Whether Jacob and his wife, Margaretha, ate like this every day or whether this sort of preparation was mainly meant for company is unclear. The Dutch population as a whole certainly consumed way more spices than the average European, but then many more Netherlanders could afford the exotic aromatics. By the late sixteen hundreds, pepper and ginger could hardly be considered luxuries, though cloves, nutmeg, and mace, if anything, increased a little in price.
*42
But then most people would buy the spices in small quantities, a half ounce package or even less. Paintings from the period occasionally feature little paper cornets (apparently, these were recycled from newspapers or almanacs) filled with a few pennies’ worth of ground pepper.

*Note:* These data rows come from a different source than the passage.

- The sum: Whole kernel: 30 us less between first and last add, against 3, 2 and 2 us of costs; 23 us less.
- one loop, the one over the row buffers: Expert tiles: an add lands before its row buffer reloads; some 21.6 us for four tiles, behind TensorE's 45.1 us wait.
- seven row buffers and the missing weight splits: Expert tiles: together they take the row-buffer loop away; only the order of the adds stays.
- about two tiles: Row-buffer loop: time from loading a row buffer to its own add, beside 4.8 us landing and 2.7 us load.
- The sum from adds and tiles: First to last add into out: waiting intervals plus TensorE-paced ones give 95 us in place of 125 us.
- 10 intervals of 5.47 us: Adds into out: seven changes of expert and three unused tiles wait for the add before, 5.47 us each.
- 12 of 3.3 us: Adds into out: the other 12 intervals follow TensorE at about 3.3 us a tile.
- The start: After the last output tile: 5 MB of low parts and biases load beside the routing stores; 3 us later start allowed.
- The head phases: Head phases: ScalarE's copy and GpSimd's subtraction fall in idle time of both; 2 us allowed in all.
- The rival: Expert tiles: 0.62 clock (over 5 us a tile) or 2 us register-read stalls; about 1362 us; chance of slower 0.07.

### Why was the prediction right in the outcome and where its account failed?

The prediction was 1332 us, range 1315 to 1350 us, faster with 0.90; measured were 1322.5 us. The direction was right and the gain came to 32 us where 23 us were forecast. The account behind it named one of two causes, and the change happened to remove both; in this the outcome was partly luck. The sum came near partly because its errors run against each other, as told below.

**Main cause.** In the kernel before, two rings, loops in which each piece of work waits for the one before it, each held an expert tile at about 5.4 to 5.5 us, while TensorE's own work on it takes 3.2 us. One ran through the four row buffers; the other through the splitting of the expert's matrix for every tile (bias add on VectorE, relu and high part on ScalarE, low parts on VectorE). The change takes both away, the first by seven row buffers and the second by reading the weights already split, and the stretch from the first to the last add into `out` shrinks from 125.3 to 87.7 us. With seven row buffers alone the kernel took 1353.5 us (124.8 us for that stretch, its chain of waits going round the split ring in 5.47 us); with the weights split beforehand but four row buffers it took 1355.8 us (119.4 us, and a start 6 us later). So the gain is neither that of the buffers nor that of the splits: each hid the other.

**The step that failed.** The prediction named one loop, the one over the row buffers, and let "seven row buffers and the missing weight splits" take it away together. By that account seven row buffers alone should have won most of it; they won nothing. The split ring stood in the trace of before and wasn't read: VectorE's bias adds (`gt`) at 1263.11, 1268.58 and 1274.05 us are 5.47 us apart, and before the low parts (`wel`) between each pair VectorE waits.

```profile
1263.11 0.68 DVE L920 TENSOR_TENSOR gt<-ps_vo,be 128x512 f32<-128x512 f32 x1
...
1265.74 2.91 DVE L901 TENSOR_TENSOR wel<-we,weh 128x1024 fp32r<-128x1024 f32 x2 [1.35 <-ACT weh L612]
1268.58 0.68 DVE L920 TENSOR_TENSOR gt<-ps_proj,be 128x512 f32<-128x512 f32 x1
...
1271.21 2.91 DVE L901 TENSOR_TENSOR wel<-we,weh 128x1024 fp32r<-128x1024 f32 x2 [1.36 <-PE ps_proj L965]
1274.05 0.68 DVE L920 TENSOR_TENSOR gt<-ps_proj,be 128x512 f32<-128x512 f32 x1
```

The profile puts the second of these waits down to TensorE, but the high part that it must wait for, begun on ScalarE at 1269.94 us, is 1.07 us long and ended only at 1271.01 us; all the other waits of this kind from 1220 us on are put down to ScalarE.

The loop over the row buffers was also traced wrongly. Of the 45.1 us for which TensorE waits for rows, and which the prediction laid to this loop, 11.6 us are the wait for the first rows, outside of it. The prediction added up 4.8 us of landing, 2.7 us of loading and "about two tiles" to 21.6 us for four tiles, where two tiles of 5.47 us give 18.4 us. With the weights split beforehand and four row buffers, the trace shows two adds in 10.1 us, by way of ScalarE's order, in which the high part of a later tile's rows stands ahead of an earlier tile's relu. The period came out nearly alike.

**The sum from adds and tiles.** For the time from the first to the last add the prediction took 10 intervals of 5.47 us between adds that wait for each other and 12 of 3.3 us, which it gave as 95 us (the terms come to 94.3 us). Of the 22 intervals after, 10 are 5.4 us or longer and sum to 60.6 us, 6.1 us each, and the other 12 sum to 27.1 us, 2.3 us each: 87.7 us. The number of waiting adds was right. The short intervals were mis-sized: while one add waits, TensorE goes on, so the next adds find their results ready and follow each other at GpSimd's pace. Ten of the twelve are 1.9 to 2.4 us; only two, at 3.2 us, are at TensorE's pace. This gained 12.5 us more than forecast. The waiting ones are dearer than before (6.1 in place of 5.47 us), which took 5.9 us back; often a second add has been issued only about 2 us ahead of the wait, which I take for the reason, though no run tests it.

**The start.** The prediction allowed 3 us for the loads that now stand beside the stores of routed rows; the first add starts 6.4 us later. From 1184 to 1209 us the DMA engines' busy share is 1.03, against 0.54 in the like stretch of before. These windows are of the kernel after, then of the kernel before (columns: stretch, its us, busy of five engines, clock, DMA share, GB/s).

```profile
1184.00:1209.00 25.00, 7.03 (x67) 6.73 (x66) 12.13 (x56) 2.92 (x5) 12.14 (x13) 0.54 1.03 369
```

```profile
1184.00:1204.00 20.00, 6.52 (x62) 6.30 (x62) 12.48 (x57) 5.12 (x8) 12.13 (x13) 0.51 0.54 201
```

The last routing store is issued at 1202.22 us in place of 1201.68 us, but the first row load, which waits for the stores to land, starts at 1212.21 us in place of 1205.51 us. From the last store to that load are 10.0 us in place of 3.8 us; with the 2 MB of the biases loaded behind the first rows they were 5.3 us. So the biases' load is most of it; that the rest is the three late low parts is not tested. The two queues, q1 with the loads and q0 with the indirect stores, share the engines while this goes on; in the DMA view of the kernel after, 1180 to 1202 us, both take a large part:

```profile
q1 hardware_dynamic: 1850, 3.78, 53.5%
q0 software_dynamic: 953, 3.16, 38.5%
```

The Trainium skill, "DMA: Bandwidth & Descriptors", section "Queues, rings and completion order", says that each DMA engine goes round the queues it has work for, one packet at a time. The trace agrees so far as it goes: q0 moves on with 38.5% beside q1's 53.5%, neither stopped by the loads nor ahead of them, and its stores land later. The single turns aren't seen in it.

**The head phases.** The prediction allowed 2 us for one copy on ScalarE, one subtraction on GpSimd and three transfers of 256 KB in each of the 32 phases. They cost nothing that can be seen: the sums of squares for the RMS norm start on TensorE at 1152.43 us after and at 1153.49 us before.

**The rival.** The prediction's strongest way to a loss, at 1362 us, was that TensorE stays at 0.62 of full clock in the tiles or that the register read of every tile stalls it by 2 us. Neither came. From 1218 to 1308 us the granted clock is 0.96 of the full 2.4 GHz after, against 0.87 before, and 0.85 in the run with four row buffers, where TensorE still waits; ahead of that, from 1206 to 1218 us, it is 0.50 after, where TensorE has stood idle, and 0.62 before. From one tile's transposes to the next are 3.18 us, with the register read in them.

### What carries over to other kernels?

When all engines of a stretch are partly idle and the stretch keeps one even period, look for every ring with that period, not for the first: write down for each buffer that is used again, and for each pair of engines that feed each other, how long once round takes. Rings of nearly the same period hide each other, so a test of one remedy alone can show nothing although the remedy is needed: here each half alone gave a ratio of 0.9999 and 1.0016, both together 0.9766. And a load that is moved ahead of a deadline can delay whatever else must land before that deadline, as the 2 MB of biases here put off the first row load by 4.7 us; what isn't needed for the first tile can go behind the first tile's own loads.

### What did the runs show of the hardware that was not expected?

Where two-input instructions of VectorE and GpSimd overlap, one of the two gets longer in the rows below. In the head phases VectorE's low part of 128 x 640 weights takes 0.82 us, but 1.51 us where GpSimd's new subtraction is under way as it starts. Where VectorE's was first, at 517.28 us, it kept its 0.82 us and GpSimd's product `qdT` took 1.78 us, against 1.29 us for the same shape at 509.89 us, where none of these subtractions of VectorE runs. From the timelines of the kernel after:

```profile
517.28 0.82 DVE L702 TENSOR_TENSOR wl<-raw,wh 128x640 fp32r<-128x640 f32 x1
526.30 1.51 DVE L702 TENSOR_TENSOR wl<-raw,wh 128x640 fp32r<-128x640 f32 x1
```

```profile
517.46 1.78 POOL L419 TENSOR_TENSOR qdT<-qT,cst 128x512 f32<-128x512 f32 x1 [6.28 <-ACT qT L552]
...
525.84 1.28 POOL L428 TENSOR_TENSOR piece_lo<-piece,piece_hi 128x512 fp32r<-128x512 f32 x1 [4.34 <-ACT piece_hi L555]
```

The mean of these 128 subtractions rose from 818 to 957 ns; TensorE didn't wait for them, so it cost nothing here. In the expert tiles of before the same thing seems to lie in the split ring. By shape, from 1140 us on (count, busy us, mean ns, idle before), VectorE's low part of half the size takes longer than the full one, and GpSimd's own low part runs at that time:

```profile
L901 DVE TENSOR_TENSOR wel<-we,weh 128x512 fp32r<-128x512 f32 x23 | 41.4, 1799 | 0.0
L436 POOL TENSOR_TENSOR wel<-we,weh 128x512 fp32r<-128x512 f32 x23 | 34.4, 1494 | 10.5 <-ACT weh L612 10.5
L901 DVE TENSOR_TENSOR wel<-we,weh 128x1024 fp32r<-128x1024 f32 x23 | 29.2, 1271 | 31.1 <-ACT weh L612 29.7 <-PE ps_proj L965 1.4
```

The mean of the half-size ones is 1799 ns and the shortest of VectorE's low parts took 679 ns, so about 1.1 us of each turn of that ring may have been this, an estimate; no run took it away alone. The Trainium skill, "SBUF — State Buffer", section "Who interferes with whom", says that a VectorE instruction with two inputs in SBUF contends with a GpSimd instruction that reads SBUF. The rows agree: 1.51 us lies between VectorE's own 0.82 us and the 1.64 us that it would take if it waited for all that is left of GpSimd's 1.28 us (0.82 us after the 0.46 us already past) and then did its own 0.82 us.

You can learn a lot about the taste in food of Jacob Cromhout’s generation from the thousands of still lifes that were produced to decorate all those houses built to accommodate Amsterdam’s booming population. The Dutch bourgeoisie was mad for pictures, all sorts of pictures: landscapes, genre scenes, portraits, and still lifes. And food was a hugely popular subject. The paintings glitter with imported Chinese porcelain, sparkling Rhenish glass, and even the occasional polished brass mortar for grinding spices. Art historians who specialize in these glory days of the still life argue endlessly about how true to life they really were. Were these moral lessons disguised as luscious food displays? Were they vehicles to show off an artist’s virtuosity and therefore collected by connoisseurs of the finest brushstroke? No matter what the artists’ intentions, the results are undeniably sensuous, even prurient. The hams are spread out just waiting to be sliced into translucent rosy slivers, the ripe fruit oozes tantalizing juices, the oysters glisten with their briny liquor, so realistic you can feel them slipping down your throat. You can’t convince me that the pleasure of eating wasn’t foremost in the mind of the painter or the patron. That is not to say that what you saw on the canvas was exactly what people were eating. The relationship was probably no greater then than it is now between the picture-perfect recipes in food magazines and what actually lands on our tables. But some relationship surely existed, just as it must have between the instructions in
De verstandige kock
and the dishes assembled on the Croumhouts’ marble counters.

 

In seventeenth-century Amsterdam, even middling craftsmen could afford a few grams of pepper, sold freshly ground and packaged in recycled almanacs.